I heard her breathing stop hundreds of miles away. Then, with false and pitiable lightheartedness she said, "And did you set your marriage vows at naught and destroy my happiness, your children's, and your own?"
I laughed. "No. I'm crazy, but I'm not stupid." She breathed again and I loved her. It was the first time it occurred to me to feel glad that I hadn't gone through with my visit to Anne that day. "I should've told you before I went. I'm sorry."
"Never mind. What happened?" It was typical Cathy. Not a word of anger out of her. Just another shift in tone. Now she sounded a little less like the wife and mother she was and more like the lawyer she used to be, ready to figure it all out, whatever it was.
I sighed. I pinched my eyes closed, holding the phone to my ear. "She has a kid. A daughter. She claims she's mine from the old days."
I heard her give a little grunt, as if I'd struck her. "Oh, no, Jason. Oh, no," she said. "Do you think it's true?"
"I can't be sure. I don't think she's even sure. She married another guy and told him the kid was his, too."
"All right. All right." Now I could practically hear her gathering herself, gathering her resources to confront the thing. "So she's not really someone we can trust, in other words."
"No."
"And the girl. Have you seen her? Does she look like you?"
"I don't know. A little, I guess. Everybody looks pretty much like everybody when you come right down to it."
"All right," she said again. "All right. Well, we'll have to get a DNA test. What does the woman want from you? The mother? Does she want money?"
"I don't think so. She just…"
"Wants you back."
"Wants to draw me back into her life, yeah. Show me her life. Make me feel bad about it."
"Misery loves company."
"Pretty much, yeah. The thing is: It kind of worked. I mean, the kid's a mess."
"Well, I'm not surprised," said Cathy primly.
"Yeah, but I mean she's really gotten herself into a situation. She says-the girl-Serena-she says she witnessed a murder."

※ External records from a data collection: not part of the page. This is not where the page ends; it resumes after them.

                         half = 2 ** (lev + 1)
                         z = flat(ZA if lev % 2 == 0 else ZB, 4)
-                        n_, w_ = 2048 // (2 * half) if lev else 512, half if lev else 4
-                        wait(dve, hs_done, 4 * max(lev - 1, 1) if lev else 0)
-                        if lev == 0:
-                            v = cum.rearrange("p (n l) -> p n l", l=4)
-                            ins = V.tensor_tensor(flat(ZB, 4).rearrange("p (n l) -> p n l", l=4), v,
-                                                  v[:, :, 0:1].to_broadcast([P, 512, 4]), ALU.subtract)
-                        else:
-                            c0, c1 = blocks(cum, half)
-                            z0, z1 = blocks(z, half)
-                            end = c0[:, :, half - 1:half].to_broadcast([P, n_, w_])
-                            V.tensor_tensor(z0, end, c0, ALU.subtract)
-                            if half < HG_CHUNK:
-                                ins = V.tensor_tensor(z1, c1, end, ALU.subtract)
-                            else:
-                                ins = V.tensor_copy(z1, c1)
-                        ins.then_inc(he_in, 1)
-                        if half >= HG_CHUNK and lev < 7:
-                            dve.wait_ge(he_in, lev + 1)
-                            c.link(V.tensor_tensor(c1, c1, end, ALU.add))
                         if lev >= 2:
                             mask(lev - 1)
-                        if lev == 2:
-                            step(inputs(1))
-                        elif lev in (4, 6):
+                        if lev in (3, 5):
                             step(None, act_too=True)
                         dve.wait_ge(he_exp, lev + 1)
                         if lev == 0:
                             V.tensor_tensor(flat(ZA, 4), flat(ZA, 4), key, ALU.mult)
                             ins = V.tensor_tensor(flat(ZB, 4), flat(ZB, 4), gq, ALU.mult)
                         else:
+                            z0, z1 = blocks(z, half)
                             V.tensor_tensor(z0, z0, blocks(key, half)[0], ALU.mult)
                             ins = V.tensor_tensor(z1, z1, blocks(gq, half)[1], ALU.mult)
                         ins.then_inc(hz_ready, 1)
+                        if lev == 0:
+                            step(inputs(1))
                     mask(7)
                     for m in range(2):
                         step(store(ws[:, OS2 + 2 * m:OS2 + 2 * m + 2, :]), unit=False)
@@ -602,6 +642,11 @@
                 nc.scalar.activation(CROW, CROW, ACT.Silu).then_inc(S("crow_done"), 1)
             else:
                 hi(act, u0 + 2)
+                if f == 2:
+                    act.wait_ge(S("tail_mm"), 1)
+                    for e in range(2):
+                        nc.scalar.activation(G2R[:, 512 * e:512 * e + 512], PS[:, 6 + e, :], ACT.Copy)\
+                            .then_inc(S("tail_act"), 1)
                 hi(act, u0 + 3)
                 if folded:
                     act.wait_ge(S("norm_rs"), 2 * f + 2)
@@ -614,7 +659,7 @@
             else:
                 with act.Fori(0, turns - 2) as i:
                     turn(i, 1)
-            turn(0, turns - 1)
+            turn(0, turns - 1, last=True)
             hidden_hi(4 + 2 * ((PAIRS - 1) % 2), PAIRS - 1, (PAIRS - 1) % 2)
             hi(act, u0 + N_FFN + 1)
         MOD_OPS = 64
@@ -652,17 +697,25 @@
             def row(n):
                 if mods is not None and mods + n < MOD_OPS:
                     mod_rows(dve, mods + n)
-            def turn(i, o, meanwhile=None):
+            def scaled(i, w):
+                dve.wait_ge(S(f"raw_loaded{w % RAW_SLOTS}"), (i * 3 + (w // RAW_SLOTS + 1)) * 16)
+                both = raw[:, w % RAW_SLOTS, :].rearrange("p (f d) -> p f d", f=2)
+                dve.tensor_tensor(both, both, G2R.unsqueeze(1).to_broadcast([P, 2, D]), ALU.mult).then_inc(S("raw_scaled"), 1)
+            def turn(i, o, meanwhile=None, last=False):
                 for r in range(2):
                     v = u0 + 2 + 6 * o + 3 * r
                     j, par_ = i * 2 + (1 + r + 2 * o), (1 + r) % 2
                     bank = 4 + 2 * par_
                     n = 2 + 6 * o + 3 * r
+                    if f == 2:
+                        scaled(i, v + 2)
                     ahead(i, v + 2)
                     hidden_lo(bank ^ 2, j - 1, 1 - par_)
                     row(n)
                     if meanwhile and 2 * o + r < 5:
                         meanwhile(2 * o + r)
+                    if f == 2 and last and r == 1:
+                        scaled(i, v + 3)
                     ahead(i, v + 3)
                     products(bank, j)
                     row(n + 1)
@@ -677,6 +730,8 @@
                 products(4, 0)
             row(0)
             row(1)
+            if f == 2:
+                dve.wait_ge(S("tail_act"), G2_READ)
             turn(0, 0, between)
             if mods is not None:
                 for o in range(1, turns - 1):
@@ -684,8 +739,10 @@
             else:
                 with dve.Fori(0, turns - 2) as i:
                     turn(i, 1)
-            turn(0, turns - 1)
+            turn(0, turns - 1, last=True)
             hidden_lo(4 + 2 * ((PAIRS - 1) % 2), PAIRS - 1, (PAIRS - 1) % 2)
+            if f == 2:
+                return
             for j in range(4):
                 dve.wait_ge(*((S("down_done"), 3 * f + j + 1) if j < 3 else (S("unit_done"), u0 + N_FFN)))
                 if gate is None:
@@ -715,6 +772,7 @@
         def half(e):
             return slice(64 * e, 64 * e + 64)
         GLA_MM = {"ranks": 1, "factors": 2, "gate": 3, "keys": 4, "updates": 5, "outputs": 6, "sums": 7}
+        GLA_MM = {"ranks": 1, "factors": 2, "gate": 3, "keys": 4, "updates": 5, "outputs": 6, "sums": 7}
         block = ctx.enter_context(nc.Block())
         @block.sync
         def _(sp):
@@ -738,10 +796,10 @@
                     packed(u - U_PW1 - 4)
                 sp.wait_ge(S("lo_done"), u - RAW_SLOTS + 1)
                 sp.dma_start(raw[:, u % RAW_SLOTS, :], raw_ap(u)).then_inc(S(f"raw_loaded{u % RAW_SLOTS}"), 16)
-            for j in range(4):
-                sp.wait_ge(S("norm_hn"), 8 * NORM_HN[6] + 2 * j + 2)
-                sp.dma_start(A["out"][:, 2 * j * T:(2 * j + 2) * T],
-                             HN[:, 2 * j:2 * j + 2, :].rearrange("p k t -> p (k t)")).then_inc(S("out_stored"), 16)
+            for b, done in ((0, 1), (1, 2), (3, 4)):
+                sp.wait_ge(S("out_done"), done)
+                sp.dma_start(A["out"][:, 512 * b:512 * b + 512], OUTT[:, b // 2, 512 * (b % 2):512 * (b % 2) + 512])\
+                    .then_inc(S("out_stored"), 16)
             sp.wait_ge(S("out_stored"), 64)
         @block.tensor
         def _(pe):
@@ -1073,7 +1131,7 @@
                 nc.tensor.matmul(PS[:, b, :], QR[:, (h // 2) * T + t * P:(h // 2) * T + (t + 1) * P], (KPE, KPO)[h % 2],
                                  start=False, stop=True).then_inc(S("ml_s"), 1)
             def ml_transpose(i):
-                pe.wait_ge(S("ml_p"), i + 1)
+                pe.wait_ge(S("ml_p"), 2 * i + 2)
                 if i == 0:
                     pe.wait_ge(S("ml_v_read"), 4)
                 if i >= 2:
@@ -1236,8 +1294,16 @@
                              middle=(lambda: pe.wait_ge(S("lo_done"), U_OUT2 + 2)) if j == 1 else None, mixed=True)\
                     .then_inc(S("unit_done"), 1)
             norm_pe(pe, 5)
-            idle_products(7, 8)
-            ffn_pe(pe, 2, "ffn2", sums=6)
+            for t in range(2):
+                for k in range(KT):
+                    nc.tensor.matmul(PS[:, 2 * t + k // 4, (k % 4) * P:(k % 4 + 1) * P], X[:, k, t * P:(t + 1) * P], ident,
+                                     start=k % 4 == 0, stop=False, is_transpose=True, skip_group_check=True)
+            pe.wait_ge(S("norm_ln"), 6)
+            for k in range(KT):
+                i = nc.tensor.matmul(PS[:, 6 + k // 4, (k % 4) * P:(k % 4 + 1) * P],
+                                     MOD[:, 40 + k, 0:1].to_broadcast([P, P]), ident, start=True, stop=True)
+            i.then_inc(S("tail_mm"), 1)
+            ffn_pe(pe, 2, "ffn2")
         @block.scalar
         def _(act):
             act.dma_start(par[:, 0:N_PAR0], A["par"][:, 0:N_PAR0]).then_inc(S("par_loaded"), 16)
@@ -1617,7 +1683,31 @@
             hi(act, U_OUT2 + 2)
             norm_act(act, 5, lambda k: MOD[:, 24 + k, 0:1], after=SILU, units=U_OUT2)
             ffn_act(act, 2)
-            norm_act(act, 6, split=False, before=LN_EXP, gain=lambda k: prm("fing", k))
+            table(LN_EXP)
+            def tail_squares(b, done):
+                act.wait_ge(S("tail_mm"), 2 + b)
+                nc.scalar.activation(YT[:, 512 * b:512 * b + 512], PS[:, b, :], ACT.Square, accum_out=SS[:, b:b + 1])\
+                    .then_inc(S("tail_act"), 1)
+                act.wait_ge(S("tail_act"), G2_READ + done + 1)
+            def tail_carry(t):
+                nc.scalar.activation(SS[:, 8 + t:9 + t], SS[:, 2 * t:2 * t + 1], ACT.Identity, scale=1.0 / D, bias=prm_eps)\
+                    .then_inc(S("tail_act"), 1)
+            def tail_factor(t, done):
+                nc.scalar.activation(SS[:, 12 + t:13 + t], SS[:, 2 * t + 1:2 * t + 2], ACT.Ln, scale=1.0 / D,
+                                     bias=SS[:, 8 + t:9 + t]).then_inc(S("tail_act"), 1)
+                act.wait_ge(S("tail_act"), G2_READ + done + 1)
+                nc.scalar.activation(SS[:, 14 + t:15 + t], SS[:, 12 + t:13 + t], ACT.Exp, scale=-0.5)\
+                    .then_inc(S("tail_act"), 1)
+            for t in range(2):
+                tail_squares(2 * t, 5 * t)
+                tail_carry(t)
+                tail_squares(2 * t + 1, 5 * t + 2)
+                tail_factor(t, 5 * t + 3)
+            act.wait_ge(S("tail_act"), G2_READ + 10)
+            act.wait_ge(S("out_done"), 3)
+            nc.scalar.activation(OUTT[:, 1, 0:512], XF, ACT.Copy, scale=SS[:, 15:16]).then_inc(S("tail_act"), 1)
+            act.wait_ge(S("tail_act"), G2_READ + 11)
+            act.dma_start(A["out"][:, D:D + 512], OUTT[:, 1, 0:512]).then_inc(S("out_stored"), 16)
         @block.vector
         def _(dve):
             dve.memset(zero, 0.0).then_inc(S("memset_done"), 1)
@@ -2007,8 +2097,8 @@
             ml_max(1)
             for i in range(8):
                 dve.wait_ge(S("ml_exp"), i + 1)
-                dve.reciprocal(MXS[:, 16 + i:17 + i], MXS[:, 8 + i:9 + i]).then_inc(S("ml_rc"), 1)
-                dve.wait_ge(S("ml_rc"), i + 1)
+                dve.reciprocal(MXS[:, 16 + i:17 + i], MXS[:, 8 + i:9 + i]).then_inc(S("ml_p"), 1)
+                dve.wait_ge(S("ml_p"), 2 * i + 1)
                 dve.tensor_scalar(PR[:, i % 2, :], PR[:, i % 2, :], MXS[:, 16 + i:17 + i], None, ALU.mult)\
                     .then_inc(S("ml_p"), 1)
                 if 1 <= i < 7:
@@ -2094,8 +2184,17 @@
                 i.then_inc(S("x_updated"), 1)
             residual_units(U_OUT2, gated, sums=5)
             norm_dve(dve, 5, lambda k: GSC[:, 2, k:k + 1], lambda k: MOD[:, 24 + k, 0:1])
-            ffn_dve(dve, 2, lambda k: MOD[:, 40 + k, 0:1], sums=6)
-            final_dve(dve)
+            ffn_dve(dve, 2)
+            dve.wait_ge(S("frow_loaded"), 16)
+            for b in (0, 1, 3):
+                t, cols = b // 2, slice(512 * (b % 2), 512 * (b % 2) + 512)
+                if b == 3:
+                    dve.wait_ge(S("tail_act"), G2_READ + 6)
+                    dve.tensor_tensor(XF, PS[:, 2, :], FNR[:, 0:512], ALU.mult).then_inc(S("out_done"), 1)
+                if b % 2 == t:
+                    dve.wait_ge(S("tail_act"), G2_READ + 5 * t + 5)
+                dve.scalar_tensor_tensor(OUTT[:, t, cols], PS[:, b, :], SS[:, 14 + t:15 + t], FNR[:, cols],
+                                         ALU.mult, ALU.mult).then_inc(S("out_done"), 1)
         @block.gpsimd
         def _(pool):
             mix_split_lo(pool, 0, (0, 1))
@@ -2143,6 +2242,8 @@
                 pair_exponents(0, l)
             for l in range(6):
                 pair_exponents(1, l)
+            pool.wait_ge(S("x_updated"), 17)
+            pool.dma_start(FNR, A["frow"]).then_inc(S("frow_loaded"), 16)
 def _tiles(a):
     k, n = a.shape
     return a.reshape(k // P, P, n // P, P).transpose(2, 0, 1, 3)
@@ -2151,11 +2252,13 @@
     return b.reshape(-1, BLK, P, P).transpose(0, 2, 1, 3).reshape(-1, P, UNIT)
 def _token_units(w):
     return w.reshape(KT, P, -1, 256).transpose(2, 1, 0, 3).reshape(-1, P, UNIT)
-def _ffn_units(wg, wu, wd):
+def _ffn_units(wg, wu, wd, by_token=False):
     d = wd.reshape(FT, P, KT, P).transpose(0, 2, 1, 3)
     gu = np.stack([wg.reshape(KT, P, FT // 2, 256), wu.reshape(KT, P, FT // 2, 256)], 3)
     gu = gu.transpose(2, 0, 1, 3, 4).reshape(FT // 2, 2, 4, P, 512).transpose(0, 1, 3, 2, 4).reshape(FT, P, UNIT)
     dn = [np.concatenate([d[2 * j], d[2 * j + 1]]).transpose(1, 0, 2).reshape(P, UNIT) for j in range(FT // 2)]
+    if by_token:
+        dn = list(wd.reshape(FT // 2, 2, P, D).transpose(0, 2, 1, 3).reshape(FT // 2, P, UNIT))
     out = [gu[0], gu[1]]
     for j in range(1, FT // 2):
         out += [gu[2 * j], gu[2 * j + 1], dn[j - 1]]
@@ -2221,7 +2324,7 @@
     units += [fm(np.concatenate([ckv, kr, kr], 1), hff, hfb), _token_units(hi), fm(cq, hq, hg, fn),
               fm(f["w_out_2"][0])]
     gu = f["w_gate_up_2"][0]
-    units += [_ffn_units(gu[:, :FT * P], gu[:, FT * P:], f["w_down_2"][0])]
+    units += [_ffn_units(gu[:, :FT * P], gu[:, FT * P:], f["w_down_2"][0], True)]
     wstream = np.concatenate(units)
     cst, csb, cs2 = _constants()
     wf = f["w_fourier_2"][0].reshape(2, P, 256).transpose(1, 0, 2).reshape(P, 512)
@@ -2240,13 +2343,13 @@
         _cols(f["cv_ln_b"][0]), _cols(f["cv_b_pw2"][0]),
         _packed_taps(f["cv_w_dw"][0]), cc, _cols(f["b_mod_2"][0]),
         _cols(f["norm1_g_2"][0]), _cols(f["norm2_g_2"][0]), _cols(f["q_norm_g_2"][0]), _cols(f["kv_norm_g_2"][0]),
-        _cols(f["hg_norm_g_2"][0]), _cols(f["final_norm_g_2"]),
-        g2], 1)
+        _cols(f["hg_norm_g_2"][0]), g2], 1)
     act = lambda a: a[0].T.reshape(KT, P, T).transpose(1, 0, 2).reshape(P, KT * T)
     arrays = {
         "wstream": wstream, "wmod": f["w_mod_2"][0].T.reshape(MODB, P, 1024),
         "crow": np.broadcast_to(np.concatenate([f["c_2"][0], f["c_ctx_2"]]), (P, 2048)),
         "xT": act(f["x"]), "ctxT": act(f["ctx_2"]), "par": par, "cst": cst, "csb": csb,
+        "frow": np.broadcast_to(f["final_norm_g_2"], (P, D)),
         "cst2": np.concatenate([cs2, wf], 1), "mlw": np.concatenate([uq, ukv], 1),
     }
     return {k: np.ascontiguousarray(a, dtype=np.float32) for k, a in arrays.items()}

I told her about Casey Diggs, if it was Casey Diggs. I told her what I knew about the Great Swamp and Diggs's conspiracy theories and so on. When I was done, there was another pause: Cathy considering, gathering her resources again. I sat in the silent television room, listening to her breathe.
"Are you asking for wifely counsel," she asked me then, "or are you just keeping me informed while you handle this on your own?"
"Wifely counsel."
"Go tell the police what you just told me, then come home."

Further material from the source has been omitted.